#### Your task
Within the records below, find each line that holds the string "added", then copy it.

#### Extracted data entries
+---+

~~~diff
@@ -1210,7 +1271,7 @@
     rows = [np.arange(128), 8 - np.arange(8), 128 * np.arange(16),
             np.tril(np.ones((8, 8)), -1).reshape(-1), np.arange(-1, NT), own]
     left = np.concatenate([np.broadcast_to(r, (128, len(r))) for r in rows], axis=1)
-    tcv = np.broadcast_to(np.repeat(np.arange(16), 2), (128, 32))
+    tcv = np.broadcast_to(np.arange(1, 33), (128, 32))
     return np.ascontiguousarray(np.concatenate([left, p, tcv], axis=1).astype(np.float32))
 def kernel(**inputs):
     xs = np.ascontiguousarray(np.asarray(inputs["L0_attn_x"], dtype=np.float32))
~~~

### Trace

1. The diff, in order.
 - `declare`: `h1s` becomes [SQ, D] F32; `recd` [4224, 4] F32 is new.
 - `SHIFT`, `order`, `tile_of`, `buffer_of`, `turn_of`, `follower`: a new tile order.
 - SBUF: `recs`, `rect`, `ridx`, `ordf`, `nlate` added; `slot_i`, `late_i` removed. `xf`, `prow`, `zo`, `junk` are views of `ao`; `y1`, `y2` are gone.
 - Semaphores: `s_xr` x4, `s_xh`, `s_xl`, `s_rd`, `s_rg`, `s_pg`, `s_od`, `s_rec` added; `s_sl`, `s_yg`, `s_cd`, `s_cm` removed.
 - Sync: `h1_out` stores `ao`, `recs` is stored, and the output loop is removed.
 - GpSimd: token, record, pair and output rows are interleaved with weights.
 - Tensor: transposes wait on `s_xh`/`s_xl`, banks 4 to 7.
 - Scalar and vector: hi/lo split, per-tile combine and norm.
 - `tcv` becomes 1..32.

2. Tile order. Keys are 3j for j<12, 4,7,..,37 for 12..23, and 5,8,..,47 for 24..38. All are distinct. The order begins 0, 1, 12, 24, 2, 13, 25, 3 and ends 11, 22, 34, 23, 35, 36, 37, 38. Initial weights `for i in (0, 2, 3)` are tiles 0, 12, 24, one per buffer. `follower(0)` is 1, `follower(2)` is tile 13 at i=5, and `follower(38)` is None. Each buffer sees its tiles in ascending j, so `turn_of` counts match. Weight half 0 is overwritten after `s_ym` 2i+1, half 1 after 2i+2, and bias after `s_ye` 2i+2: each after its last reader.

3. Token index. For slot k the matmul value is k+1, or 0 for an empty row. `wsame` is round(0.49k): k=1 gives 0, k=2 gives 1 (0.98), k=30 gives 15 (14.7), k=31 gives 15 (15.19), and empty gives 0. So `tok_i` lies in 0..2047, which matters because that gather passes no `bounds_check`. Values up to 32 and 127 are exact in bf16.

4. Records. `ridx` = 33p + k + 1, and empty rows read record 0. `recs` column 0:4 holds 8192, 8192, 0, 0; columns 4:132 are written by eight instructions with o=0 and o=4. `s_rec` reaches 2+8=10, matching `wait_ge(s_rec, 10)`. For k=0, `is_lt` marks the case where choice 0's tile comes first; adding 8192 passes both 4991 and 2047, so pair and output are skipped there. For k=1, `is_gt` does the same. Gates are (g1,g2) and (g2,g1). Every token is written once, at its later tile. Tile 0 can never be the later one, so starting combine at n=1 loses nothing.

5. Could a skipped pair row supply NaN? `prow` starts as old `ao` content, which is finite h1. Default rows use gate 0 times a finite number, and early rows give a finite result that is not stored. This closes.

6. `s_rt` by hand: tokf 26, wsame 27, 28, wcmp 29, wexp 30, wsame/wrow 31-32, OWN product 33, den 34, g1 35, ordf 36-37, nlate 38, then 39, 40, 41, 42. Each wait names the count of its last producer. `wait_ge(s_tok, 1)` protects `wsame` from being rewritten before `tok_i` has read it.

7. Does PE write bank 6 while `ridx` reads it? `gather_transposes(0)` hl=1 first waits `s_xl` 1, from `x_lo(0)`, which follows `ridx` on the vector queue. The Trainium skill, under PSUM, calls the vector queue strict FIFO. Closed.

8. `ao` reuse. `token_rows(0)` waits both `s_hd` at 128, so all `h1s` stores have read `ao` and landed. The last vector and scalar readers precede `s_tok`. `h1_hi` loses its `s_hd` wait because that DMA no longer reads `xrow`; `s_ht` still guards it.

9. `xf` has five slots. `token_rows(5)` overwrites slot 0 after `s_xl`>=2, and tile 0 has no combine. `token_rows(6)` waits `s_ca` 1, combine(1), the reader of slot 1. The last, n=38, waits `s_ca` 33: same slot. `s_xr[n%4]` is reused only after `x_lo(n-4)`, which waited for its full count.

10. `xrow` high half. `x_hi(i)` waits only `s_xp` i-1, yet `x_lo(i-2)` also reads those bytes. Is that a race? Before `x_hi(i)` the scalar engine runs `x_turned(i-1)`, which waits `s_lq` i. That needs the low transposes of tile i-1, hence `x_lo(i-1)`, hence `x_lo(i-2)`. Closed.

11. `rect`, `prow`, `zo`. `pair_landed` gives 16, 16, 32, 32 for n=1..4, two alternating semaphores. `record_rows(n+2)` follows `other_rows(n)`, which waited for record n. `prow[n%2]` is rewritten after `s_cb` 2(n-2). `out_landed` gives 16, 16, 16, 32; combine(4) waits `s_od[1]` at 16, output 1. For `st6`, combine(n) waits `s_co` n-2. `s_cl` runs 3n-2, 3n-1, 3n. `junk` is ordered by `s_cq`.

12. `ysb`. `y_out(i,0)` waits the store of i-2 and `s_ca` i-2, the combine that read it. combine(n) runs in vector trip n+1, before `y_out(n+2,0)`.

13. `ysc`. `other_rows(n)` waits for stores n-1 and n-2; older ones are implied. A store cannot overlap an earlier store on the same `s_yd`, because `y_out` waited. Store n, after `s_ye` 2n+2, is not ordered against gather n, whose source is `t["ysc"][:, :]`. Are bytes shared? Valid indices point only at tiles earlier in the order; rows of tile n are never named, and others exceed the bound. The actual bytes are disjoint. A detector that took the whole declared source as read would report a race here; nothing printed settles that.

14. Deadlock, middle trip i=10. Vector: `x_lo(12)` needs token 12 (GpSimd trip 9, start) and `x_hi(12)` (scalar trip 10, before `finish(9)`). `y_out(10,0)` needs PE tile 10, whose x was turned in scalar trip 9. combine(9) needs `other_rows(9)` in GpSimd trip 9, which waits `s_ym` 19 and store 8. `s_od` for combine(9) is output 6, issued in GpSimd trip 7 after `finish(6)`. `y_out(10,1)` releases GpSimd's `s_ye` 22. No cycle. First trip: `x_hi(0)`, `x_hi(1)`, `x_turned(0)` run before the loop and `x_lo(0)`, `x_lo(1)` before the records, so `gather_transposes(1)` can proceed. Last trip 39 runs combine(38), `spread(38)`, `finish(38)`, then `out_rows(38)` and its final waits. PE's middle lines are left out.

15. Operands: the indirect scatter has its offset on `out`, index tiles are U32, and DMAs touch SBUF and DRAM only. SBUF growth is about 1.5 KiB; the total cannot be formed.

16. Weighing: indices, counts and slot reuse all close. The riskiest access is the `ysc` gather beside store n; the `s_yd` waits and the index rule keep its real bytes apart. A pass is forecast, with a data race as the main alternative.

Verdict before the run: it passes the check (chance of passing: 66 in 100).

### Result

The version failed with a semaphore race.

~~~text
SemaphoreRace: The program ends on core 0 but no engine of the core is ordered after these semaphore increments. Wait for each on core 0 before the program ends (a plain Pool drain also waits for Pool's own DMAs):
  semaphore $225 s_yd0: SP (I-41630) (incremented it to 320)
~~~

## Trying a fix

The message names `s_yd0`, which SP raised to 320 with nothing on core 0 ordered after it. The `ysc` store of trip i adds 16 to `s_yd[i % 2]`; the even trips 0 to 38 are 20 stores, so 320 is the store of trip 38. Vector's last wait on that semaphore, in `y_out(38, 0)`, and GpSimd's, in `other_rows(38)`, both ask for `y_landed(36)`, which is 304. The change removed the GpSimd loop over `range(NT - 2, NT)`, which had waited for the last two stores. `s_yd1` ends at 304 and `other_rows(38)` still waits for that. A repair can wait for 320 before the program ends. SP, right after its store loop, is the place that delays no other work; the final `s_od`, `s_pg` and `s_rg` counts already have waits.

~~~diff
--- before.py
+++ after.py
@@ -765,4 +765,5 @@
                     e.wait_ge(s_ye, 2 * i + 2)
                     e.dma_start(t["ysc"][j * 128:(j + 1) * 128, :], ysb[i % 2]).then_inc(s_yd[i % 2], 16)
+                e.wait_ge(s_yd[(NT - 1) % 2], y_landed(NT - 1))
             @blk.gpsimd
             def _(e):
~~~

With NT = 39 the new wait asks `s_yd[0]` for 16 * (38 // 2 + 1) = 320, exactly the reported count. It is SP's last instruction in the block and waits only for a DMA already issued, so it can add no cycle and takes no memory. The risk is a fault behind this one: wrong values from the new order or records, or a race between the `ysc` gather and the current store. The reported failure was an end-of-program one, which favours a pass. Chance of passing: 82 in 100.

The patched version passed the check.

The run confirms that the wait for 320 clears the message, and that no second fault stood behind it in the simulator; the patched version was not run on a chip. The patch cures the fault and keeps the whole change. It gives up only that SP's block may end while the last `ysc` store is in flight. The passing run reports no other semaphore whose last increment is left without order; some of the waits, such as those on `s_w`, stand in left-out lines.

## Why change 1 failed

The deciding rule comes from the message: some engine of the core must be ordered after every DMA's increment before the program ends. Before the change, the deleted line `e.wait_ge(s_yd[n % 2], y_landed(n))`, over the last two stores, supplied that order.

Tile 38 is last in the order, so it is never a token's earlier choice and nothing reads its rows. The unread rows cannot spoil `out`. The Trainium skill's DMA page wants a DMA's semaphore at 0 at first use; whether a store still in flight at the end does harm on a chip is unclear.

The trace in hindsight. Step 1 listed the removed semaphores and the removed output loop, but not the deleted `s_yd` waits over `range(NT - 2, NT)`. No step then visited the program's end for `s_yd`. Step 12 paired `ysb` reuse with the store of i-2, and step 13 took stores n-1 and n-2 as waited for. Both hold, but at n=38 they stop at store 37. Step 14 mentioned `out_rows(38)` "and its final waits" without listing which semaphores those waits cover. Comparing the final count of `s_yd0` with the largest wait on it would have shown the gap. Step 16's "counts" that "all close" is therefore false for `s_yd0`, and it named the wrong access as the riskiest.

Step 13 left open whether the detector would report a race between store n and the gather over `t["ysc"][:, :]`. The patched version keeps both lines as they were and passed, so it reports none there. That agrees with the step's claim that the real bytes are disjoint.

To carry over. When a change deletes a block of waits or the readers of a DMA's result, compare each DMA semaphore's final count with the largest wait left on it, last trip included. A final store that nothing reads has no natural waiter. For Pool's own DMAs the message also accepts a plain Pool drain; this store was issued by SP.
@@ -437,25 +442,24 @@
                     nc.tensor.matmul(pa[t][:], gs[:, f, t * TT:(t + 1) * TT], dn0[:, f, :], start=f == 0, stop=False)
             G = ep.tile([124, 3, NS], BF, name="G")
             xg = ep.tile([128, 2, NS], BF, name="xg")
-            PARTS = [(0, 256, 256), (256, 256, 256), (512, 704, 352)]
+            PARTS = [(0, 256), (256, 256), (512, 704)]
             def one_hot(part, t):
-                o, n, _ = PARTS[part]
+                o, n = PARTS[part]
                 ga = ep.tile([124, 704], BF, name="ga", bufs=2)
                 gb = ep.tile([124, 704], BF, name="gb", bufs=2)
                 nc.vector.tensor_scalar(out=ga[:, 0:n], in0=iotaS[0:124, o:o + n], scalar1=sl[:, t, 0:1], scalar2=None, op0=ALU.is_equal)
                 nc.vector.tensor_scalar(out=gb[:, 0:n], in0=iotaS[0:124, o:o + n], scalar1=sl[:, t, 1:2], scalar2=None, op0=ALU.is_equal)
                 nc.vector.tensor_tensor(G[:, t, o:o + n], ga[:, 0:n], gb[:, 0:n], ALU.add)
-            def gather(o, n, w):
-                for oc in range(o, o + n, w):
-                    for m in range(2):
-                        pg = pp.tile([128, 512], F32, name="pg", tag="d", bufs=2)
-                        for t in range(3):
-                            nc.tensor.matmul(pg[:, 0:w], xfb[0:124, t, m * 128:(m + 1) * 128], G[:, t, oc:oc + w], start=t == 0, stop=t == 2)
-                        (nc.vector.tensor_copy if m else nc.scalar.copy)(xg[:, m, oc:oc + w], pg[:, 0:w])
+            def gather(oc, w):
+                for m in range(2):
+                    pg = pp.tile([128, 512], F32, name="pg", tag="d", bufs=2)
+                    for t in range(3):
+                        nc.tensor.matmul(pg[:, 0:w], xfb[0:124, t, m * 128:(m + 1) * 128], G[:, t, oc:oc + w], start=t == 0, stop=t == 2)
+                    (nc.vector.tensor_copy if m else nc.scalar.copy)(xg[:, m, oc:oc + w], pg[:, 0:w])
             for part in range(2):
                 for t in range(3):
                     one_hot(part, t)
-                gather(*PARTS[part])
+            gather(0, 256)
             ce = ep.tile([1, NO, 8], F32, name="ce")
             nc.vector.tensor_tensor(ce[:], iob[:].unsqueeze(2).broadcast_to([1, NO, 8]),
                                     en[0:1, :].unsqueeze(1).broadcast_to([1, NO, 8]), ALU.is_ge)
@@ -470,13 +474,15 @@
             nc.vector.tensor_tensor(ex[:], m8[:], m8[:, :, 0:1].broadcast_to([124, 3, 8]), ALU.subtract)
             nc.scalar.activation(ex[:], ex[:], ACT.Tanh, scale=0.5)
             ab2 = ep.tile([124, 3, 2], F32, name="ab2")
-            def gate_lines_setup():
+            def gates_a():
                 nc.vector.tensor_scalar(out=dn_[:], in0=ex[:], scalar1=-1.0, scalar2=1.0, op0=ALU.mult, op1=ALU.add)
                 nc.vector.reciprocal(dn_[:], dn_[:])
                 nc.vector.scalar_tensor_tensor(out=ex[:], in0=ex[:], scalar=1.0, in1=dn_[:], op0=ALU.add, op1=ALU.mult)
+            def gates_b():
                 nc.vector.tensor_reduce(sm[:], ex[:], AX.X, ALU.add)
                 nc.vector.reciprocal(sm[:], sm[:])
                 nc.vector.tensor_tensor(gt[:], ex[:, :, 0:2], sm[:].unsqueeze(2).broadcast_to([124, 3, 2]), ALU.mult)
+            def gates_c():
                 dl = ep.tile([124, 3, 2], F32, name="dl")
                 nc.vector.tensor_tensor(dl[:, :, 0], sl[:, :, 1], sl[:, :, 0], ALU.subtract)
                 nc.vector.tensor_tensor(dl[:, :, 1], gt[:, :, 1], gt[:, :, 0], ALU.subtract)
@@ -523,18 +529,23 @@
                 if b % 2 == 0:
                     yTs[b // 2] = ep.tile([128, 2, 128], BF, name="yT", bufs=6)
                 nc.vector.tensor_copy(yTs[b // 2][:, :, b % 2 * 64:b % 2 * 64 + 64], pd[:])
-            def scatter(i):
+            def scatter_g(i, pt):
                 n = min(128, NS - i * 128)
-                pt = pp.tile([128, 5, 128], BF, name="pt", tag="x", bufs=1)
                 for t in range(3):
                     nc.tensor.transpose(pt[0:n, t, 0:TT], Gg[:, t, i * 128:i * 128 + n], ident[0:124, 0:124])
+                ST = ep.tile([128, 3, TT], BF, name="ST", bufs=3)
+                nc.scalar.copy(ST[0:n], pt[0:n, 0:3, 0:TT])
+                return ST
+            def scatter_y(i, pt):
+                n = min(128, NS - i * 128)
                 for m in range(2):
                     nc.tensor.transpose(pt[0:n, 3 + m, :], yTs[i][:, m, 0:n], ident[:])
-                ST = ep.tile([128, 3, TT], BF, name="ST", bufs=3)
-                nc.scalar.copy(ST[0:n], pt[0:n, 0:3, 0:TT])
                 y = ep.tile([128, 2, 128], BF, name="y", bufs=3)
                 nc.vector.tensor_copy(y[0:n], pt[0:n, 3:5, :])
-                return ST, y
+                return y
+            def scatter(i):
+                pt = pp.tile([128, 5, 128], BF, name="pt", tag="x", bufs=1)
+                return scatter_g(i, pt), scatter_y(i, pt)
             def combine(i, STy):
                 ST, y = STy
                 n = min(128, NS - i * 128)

+---+

#### Exercise response
 - SBUF: `recs`, `rect`, `ridx`, `ordf`, `nlate` added; `slot_i`, `late_i` removed. `xf`, `prow`, `zo`, `junk` are views of `ao`; `y1`, `y2` are gone.
 - Semaphores: `s_xr` x4, `s_xh`, `s_xl`, `s_rd`, `s_rg`, `s_pg`, `s_od`, `s_rec` added; `s_sl`, `s_yg`, `s_cd`, `s_cm` removed.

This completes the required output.